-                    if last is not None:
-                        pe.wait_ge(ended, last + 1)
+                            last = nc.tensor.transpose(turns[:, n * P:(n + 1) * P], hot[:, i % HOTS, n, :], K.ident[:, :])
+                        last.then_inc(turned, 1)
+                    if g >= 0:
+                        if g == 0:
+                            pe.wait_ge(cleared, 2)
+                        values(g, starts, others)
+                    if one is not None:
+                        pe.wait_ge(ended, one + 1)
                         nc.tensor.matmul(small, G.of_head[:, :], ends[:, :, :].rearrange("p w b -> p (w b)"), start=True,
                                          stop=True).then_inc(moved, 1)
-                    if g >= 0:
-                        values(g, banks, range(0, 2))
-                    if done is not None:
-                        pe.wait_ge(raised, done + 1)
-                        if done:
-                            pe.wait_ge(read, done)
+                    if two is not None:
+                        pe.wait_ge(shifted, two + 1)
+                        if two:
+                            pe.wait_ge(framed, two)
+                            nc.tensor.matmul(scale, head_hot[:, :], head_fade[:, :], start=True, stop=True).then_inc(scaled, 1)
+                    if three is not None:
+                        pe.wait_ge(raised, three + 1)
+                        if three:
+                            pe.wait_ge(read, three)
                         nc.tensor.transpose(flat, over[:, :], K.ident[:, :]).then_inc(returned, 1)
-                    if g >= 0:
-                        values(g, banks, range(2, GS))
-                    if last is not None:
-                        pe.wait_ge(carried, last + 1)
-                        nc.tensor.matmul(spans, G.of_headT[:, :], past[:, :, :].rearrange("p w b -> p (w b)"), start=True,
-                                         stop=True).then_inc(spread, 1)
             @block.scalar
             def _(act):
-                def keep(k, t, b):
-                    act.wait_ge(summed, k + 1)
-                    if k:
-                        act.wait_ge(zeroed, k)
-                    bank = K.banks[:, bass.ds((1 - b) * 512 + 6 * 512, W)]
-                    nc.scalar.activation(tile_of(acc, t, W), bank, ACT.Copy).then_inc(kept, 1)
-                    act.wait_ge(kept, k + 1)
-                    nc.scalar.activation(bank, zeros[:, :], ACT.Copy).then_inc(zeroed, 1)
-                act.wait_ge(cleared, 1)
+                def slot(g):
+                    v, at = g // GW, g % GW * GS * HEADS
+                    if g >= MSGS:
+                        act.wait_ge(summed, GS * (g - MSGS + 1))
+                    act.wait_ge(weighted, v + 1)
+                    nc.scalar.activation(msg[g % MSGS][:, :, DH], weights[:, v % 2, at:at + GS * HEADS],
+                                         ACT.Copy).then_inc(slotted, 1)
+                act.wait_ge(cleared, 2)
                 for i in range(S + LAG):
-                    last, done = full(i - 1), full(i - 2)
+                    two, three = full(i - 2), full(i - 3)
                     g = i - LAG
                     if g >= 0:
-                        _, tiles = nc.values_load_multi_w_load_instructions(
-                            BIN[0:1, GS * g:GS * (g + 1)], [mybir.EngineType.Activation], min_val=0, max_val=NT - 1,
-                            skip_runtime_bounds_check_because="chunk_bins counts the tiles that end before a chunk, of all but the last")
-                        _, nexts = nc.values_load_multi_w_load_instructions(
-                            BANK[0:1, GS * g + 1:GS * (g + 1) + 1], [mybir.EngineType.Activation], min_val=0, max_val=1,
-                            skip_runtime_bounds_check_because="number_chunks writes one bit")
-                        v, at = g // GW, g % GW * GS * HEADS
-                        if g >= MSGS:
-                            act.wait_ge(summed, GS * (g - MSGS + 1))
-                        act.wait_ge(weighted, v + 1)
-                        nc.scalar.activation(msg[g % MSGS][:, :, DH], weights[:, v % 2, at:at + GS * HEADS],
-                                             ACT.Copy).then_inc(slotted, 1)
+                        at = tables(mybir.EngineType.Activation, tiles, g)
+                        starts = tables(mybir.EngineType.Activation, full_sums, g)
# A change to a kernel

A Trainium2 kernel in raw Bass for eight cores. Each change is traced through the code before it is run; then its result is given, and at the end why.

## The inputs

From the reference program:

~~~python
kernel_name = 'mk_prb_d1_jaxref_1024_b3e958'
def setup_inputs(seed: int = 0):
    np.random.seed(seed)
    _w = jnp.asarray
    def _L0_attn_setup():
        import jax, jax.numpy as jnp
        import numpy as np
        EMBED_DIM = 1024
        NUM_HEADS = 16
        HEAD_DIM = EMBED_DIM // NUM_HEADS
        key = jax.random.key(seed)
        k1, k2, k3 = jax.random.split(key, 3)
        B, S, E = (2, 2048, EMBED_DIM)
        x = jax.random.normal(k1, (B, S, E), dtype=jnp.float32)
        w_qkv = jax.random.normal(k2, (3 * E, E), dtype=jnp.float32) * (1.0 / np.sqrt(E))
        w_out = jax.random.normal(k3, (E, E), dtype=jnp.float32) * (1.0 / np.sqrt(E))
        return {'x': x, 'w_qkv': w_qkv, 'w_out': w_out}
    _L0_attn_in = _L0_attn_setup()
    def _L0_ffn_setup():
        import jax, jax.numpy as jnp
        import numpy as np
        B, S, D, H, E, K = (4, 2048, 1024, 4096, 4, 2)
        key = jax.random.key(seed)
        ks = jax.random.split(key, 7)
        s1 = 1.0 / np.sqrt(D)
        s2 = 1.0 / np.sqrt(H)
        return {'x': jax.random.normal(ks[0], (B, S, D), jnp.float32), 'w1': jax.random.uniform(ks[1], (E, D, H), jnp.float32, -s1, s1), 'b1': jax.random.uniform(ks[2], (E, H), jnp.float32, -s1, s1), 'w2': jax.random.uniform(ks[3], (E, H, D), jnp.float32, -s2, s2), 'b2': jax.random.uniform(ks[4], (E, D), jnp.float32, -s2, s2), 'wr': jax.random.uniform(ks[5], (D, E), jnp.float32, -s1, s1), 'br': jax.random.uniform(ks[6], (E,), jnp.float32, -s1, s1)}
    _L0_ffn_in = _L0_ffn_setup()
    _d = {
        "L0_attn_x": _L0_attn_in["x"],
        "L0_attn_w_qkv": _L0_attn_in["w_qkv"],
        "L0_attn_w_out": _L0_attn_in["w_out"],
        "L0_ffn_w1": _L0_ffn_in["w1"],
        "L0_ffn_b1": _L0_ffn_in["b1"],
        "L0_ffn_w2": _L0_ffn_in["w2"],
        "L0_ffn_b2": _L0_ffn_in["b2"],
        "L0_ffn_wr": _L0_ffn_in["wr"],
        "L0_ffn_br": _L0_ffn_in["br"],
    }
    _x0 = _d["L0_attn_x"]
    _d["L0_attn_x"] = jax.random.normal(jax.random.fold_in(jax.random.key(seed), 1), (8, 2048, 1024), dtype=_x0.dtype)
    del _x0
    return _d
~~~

···

### WHAT IS REQUIRED
Filter the data down to the lines that contain the string "before", and copy them.

### RESPONSE
-                            skip_runtime_bounds_check_because="chunk_bins counts the tiles that end before a chunk, of all but the last")
A Trainium2 kernel in raw Bass for eight cores. Each change is traced through the code before it is run; then its result is given, and at the end why.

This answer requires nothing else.